Louisa May Alcott
(1832-1888)

woman and author

Died aged c. 56

Louisa May Alcott (/ˈɔːlkət, -kɒt/; November 29, 1832 – March 6, 1888) was an American novelist, short story writer, and poet best known as the author of the novel Little Women (1868) and its sequels Little Men (1871) and Jo's Boys (1886). Raised in New England by her transcendentalist parents, Abigail May and Amos Bronson Alcott, she grew up among many well-known intellectuals of the day, such as Ralph Waldo Emerson, Nathaniel Hawthorne, Henry David Thoreau, and Henry Wadsworth Longfellow.
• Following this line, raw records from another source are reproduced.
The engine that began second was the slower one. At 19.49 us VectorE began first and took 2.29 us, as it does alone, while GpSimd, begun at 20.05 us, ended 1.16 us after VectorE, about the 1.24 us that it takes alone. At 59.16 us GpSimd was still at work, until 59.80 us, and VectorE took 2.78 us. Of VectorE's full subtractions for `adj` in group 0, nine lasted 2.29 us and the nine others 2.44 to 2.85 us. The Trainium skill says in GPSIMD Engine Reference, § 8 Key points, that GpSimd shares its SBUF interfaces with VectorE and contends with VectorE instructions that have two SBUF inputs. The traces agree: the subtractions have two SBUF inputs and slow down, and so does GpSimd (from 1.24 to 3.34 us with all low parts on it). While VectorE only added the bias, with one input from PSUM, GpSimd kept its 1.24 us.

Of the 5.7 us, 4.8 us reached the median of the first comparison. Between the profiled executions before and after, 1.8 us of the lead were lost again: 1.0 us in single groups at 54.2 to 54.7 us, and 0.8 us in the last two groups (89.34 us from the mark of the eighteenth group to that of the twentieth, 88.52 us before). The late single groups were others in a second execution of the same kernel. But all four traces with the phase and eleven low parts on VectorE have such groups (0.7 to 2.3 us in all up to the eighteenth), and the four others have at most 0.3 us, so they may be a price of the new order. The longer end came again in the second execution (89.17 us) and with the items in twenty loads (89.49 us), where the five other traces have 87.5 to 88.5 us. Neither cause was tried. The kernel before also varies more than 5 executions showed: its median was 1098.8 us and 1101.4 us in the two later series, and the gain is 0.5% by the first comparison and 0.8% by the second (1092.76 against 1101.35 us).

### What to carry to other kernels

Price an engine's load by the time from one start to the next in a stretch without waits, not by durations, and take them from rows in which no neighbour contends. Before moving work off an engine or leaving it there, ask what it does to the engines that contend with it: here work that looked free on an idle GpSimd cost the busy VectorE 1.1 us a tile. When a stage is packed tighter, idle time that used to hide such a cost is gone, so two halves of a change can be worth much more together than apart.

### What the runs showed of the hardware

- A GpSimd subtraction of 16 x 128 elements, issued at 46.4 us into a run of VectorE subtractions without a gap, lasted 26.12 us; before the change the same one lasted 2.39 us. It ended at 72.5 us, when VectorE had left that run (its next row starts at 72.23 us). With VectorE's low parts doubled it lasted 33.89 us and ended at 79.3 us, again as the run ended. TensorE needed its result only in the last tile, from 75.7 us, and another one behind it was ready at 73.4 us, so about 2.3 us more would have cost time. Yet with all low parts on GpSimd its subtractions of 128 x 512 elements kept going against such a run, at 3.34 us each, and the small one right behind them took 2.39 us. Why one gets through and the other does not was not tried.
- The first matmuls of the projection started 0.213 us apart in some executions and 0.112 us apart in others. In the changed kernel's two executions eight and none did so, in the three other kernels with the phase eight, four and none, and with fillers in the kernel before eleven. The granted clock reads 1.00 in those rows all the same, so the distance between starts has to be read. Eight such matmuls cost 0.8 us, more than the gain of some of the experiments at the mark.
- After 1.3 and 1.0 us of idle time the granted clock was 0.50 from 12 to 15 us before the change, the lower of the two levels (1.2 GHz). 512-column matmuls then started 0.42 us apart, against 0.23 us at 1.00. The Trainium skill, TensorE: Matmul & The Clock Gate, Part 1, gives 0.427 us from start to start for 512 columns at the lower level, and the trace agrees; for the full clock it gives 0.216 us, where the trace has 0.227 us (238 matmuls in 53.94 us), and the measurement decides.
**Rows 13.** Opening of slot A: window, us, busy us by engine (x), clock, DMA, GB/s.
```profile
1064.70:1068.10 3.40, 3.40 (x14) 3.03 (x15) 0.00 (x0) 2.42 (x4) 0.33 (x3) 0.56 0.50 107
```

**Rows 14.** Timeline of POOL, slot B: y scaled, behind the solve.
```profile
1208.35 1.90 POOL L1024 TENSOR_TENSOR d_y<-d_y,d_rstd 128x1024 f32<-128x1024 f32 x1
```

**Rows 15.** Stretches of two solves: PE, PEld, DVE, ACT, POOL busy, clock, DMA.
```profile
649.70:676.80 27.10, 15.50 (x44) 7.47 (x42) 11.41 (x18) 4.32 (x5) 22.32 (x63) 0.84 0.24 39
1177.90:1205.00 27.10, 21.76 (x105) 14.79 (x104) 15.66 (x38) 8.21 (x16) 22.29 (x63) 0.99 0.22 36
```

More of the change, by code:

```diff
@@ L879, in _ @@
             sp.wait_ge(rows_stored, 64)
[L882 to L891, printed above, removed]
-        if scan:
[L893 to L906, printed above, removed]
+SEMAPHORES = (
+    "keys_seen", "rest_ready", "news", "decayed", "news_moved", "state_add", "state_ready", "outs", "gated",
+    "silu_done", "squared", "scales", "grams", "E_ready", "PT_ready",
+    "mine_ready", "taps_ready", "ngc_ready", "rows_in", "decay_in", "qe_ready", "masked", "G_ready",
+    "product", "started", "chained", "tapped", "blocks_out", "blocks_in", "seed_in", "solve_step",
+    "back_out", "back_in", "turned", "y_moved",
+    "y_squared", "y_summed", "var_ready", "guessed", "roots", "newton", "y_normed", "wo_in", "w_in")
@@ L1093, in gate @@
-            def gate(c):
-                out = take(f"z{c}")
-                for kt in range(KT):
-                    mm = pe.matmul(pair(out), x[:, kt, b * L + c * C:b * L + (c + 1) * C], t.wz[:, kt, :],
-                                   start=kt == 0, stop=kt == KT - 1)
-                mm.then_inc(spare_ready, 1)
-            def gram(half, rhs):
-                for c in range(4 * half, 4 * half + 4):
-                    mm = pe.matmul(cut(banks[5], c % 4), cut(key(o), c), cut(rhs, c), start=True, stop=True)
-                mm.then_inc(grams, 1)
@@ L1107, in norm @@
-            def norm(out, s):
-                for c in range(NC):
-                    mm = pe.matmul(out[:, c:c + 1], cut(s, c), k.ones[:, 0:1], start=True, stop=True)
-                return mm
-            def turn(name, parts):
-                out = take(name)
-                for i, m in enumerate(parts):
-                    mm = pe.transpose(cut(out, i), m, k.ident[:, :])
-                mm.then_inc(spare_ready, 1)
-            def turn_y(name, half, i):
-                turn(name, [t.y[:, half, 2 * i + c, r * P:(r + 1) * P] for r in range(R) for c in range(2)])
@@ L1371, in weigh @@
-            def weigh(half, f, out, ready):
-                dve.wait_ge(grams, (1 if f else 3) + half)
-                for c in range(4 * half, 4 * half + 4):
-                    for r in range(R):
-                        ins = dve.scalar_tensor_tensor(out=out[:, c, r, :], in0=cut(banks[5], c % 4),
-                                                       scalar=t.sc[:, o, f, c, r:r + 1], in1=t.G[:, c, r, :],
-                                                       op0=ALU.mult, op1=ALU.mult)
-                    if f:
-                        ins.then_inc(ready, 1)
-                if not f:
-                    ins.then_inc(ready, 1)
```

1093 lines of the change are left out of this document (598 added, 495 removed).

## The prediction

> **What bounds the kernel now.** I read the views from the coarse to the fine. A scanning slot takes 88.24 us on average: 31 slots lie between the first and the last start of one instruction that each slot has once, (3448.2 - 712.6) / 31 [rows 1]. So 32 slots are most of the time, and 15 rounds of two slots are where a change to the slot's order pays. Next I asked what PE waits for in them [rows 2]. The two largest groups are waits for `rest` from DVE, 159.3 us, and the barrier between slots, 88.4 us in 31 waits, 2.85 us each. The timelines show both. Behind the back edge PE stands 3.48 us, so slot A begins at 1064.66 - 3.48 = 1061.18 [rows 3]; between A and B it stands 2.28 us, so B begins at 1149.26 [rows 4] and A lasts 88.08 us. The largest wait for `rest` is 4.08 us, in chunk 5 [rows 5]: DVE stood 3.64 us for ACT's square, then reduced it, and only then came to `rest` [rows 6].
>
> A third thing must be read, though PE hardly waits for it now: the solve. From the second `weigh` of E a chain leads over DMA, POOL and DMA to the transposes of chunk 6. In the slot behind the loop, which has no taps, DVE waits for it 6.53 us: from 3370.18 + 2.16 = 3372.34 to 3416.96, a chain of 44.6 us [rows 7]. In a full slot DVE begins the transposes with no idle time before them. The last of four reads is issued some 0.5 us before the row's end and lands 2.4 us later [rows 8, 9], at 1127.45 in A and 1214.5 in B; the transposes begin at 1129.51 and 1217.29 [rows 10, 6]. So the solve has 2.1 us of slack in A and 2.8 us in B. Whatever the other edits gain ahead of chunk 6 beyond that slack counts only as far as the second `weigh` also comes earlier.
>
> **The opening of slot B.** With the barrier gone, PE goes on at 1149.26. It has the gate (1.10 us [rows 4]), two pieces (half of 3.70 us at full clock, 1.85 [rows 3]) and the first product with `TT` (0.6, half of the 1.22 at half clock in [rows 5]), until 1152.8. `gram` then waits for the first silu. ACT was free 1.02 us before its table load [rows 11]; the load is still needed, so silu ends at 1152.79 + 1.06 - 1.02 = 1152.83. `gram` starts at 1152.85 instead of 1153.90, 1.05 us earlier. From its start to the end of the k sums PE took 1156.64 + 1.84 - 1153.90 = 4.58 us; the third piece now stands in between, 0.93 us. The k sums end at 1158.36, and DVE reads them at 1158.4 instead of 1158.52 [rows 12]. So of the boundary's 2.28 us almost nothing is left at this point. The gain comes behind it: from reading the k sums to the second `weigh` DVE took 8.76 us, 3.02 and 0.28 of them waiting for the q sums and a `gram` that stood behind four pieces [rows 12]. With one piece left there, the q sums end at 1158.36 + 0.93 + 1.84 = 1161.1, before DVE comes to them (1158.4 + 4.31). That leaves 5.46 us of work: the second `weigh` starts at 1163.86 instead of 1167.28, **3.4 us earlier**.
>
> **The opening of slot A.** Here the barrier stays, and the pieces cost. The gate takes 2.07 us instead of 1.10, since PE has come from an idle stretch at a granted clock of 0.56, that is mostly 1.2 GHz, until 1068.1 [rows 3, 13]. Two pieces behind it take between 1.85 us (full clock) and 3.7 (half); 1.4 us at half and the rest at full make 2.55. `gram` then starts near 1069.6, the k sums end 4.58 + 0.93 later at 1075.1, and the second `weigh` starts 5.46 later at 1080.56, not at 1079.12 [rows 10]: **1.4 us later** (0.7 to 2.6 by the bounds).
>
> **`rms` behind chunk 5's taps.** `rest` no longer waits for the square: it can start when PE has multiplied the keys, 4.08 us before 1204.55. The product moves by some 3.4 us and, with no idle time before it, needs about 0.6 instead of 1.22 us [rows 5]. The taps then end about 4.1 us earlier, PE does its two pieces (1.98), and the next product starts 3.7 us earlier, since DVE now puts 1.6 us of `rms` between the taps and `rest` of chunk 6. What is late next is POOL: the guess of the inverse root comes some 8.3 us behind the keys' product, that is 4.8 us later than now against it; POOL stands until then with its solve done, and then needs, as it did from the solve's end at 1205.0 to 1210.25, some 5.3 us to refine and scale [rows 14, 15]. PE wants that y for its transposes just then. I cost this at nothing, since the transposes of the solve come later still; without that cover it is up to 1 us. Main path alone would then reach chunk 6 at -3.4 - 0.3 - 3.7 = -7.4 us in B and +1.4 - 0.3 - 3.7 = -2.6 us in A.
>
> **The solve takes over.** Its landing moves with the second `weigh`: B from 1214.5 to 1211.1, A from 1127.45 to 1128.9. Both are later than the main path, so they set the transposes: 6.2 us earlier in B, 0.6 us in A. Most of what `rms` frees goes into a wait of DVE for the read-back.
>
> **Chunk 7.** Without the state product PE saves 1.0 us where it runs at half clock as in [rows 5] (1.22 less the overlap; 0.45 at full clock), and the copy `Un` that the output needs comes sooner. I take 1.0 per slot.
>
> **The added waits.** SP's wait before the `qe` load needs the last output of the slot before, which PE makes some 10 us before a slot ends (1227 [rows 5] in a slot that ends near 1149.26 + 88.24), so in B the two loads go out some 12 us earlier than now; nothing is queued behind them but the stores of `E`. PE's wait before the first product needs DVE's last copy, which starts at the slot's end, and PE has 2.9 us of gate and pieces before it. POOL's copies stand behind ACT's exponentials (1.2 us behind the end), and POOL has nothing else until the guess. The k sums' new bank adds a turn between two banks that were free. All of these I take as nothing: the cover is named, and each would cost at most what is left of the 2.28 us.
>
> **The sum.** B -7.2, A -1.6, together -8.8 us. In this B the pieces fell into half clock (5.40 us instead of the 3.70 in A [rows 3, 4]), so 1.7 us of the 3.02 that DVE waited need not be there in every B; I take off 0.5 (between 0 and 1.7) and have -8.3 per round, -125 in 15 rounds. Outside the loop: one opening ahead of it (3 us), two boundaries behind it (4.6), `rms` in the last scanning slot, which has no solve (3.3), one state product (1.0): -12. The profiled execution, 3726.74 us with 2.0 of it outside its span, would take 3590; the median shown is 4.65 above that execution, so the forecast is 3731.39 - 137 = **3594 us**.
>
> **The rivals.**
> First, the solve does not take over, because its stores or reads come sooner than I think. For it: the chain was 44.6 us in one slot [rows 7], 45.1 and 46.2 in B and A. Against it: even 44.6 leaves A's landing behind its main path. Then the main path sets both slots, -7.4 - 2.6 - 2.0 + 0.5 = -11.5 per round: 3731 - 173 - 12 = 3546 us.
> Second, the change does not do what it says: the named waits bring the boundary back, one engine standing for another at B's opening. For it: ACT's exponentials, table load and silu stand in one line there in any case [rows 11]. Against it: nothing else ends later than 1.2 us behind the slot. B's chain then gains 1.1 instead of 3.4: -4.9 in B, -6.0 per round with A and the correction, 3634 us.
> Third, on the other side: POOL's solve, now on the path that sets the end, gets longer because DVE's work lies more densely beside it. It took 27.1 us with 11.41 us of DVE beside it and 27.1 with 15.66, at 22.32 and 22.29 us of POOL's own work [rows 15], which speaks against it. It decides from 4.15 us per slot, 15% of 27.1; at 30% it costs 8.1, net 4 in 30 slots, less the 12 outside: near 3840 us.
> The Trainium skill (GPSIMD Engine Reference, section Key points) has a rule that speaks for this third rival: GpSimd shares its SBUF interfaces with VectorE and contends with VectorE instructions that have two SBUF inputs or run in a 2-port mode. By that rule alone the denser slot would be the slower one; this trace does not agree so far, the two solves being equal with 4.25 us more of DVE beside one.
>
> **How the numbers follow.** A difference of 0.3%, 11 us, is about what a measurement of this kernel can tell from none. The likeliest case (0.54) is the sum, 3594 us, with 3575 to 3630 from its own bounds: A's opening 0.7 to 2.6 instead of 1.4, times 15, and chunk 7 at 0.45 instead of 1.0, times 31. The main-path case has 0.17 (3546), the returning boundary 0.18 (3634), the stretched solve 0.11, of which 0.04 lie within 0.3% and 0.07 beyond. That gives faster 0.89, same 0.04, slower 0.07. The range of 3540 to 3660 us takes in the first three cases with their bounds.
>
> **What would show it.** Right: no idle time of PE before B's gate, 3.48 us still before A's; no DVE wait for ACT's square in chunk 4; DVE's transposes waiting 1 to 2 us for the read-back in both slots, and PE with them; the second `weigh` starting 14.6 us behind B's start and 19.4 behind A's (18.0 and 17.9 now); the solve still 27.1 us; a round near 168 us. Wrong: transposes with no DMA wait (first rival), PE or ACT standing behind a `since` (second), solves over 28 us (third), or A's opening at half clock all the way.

Alcott's family suffered from financial difficulties, and while she worked to help support the family from an early age, she also sought an outlet in writing. She began to receive critical success for her writing in the 1860s. Early in her career, she sometimes used pen names such as A. M. Barnard, under which she wrote lurid short stories and sensation novels for adults that focused on passion and revenge. Published in 1868, Little Women is set in the Alcott family home, Orchard House, in Concord, Massachusetts, and is loosely based on Alcott's childhood experiences with her three sisters, Abigail May Alcott Nieriker, Elizabeth Sewall Alcott, and Anna Alcott Pratt. The novel was well-received at the time and is still popular today among both children and adults. It has been adapted many times to stage, film, and television. Alcott was an abolitionist and a feminist and remained unmarried throughout her life. All her life she was active in such reform movements as temperance and women's suffrage. She died from a stroke, two days after her father, in Boston on March 6, 1888.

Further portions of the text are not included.